Chi ha risentito maggiormente di questo atto sono stati i dirigenti comunali, chiamati a restituire somme assai cospicue, per un totale di 810mila Euro.

Il sindaco Massimo Mazzilli, infatti, con degli atti di costituzione in mora, il 31 dicembre 2016 aveva chiesto ai suoi ex dirigenti ed all'attuale dirigente Arch. Casieri, la restituzione entro 15 giorni delle somme.

Intanto, lo scorso 4 agosto, con delibera di giunta, è arrivato il colpo di scena: il Comune di Corato ha riconosciuto le ragioni dei Suoi ex Dirigenti Dott.ssa Maria Fiore, Eredi Dott. Luigi Gataleta, Dott. Antonio Malizia, Dott. Giuseppe Amorese, Dott. Vitantonio Patruno e dell'attuale Suo Dirigente Arch. Pasquale Antonio Casieri che, tramite i loro legali avevano eccepito sulla richiesta del Comune.

«E' evidente che l'Ente Comune di Corato negli anni precedenti - amministrazioni a guida del Sindaco Sen. Perrone e con Assessore al Bilancio l'attuale Sindaco Mazzilli, aveva attribuito somme ai Dirigenti del Comune in violazione di disposti normativi e precisamente aveva errato nella costituzione dei fondi per il trattamento economico accessorio del personale ossia il Comune aveva costituito fondi per la contrattazione integrativa in misura superiore a quella prevista dalla legge, più esattamente nella fattispecie, a quella prevista dalla contrattazione collettiva nazionale. E' da precisare, che seppure l'errore non possa non considerarsi grave, era un errore in cui erano caduti molti altri Comuni ed Enti Locali. Infatti la materia è stata successivamente regolamentata dall'art. 4, 1° comma, D.L. N.16 del 2014, convertito dalla Legge N.68 del 2014» spiegano i legali che assistono i dirigenti ad eccezione dell'ing. Di Bari, all'epoca dei fatti contestati in servizio presso il Comune di Corato.

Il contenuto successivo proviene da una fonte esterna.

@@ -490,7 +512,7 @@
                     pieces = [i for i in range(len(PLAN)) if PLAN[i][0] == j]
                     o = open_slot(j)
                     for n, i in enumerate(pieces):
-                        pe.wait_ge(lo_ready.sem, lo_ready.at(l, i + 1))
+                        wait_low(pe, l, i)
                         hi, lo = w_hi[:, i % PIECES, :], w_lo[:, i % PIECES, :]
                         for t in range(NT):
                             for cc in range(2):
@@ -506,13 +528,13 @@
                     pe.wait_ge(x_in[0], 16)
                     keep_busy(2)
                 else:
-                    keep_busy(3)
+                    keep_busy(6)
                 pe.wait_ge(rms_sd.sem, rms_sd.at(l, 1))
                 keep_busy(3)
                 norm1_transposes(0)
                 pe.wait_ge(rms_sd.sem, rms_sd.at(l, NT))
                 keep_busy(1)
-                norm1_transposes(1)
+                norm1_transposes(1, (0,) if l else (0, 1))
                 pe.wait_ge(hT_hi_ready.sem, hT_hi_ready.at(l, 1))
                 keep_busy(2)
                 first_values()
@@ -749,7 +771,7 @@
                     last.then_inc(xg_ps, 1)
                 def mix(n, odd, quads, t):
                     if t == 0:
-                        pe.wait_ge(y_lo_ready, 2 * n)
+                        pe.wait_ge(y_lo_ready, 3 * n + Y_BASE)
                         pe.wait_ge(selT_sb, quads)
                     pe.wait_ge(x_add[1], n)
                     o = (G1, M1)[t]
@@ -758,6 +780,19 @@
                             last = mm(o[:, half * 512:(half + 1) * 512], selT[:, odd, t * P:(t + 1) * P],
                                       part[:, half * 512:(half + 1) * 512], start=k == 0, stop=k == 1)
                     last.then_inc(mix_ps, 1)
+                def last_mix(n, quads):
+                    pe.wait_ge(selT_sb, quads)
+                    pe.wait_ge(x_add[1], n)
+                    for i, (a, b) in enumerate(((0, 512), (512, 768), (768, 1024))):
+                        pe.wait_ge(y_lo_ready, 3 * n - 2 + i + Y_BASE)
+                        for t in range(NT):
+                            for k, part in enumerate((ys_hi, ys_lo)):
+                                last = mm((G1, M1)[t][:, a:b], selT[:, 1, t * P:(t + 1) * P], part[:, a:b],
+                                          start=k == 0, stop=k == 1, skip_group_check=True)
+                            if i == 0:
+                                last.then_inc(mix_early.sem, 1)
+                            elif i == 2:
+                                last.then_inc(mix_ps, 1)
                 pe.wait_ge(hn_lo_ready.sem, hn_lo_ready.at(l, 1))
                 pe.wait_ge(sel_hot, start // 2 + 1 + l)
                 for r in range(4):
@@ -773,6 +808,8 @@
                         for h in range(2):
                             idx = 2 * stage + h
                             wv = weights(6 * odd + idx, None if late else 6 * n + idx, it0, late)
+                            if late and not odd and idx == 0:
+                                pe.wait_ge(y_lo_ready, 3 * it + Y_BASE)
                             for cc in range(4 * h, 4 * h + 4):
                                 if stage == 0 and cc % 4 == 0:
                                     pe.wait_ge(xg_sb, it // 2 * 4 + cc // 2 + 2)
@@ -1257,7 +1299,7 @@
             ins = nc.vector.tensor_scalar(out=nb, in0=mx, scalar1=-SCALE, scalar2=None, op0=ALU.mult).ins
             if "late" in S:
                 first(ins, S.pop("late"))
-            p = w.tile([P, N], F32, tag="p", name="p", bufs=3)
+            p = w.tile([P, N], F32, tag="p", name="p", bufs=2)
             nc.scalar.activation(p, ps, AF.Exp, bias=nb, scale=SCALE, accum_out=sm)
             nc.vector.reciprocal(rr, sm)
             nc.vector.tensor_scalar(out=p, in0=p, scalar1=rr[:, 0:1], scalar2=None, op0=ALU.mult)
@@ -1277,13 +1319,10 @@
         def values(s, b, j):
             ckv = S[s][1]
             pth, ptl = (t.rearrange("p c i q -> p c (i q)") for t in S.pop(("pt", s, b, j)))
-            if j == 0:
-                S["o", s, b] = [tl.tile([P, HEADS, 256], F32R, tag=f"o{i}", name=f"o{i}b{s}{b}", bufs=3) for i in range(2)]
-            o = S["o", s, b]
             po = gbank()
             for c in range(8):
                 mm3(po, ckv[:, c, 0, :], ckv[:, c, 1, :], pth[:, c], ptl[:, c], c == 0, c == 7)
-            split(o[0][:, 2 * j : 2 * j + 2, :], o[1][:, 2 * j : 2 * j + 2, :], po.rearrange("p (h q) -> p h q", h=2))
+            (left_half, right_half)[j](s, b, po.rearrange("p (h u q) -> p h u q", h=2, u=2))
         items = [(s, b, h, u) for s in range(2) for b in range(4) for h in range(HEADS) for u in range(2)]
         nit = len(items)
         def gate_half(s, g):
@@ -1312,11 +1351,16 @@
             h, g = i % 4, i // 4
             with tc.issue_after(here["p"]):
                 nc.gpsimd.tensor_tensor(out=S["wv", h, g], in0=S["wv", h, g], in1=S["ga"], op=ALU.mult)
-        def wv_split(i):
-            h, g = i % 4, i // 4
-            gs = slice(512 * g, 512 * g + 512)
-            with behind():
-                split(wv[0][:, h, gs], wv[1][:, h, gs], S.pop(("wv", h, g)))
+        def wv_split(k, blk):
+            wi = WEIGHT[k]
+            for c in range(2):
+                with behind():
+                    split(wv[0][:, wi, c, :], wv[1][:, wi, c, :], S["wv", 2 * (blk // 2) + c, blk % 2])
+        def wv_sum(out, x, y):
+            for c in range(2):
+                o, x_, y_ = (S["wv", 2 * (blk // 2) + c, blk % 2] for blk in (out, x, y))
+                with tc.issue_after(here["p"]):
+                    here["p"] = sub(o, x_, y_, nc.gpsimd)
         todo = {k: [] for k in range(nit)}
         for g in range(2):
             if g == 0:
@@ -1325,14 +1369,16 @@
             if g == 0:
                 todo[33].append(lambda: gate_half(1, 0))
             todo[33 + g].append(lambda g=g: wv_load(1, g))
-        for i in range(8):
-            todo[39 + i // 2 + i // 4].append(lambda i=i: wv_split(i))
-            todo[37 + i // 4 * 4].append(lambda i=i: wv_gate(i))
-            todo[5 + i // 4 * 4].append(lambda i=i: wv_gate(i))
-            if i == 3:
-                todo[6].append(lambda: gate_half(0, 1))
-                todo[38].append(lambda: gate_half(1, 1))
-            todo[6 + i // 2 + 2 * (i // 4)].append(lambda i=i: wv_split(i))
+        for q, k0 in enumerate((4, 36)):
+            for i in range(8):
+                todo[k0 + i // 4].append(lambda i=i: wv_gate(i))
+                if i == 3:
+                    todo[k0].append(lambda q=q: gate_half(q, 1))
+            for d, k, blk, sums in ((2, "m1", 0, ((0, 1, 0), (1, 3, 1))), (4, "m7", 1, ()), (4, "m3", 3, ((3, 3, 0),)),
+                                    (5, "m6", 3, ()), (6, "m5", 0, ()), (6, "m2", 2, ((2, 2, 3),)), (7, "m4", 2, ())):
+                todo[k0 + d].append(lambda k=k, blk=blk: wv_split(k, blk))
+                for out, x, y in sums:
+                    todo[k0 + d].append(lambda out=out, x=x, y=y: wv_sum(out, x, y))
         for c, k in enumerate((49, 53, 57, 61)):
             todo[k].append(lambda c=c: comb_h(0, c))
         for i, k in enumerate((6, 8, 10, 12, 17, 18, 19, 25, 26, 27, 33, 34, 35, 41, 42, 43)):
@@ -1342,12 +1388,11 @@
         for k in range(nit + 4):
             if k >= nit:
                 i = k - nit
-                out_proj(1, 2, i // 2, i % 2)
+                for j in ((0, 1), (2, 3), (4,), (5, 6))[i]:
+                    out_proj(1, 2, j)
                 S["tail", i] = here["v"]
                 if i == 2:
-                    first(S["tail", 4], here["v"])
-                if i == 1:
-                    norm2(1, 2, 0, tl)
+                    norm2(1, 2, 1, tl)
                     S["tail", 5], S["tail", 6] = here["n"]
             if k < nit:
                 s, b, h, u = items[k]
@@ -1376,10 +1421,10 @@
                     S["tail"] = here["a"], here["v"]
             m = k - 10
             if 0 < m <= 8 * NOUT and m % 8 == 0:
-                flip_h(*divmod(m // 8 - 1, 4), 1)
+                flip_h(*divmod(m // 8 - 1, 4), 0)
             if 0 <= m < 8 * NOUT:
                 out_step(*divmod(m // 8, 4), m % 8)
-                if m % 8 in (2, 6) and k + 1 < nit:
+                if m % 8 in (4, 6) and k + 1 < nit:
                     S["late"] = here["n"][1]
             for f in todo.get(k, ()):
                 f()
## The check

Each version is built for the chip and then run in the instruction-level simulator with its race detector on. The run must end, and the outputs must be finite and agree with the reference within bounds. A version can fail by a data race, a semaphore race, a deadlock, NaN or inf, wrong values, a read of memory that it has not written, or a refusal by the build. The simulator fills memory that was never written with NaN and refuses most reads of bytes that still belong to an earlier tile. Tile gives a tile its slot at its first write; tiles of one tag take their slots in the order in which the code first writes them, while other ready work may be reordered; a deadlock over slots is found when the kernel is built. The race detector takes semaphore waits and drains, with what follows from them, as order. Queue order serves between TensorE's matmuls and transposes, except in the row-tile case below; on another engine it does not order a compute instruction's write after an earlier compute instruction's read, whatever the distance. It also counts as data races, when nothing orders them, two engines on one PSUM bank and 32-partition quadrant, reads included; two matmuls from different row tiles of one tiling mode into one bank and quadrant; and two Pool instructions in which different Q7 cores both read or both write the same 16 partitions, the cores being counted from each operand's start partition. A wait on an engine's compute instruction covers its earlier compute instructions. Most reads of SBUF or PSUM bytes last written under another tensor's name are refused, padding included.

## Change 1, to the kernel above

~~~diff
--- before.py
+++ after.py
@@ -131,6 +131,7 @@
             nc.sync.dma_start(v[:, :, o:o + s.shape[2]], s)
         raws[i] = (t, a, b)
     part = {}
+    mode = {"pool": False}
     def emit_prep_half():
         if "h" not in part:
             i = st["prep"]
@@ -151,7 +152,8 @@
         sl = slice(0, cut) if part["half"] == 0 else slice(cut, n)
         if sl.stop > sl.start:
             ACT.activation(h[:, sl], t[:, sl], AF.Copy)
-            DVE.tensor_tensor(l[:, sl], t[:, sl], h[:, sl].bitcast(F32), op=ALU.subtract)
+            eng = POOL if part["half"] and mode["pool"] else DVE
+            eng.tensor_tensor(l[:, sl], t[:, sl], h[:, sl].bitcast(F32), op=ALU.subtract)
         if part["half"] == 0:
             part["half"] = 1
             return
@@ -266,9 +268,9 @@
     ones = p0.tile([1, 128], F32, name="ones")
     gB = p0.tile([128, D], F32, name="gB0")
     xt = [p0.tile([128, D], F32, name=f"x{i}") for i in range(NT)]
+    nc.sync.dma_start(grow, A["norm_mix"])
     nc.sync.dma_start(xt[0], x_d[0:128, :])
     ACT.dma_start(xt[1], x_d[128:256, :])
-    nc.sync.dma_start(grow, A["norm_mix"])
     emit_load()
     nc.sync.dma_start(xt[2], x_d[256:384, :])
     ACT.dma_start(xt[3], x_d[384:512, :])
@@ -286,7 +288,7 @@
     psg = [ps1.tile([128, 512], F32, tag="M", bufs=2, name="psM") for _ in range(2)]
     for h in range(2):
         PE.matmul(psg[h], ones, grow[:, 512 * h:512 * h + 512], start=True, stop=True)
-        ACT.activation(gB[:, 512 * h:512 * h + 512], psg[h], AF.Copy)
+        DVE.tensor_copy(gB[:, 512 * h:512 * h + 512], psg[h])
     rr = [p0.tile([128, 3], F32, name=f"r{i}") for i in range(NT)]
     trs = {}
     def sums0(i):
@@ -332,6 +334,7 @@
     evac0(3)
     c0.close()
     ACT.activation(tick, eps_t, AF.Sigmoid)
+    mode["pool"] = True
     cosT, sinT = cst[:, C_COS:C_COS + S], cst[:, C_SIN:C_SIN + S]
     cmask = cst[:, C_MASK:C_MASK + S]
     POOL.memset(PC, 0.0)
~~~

Il riferimento è alla legge cosiddetta "Salva Roma". «La norma appena richiamata, però, impone l'obbligo di recupero mediante graduale riassorbimento a valere sulle risorse finanziarie degli anni successivi. Nonostante ciò vi era stata la notifica ai soggetti di cui innanzi delle note del Sindaco Mazzilli su richiamate» spiegano i legali.

Si tenga conto, tra l'altro, che nella deliberazione di Giunta del 4 agosto scorso si legge testualmente finanche quanto segue:
"Ribadire che ai sensi del cpv IV del punto 4 della deliberazione della conferenza unificata Stato regioni enti locali del 10.07.2014 n.87/CU è in ogni caso preclusa la possibilità di procedere alla ripetizione dell'indebito direttamente sui dirigenti.".

Solo dopo la ferma contestazione da parte dei Dirigenti su richiamati delle pretese avanzate dall'Ente Comune, e dopo otto mesi circa, dai primi scritti in favore degli stessi, assistiti tutti dall'Avv. Francesco Mascoli nonché dall'Avv. Sabino Patruno per il Dott. Vitantonio Patruno, si è provveduto a dare esecuzione al disposto normativo disponendo "in applicazione dell'art. 4 del D.L. 16/2014 convertito in legge n.68/2014 al recupero dell'indebito pari ad € 690.115,92 attraverso il recupero dai fondi successivi a decorrere già dall'anno 2017, con rate annuali che non devono superare il 25% del fondo per la contrattazione collettiva decentrata integrativa, dell'area dirigenziale, pari ad € 36.585,27 (considerato il fondo rideterminato dell'anno 2016 di € 146.341,09) per anni 19, così come stabilito dall'art. 40 del D.Lgs. n.165/2001 modificato ed integrato dall'art. 11 del D.Lgs. 75 del 25.05.2017.".

A detta di alcuni dei protagonisti di questa vicenda però la partita non è ancora chiusa avendo in sé la deliberazione di Giunta del 4 agosto altri profili di criticità.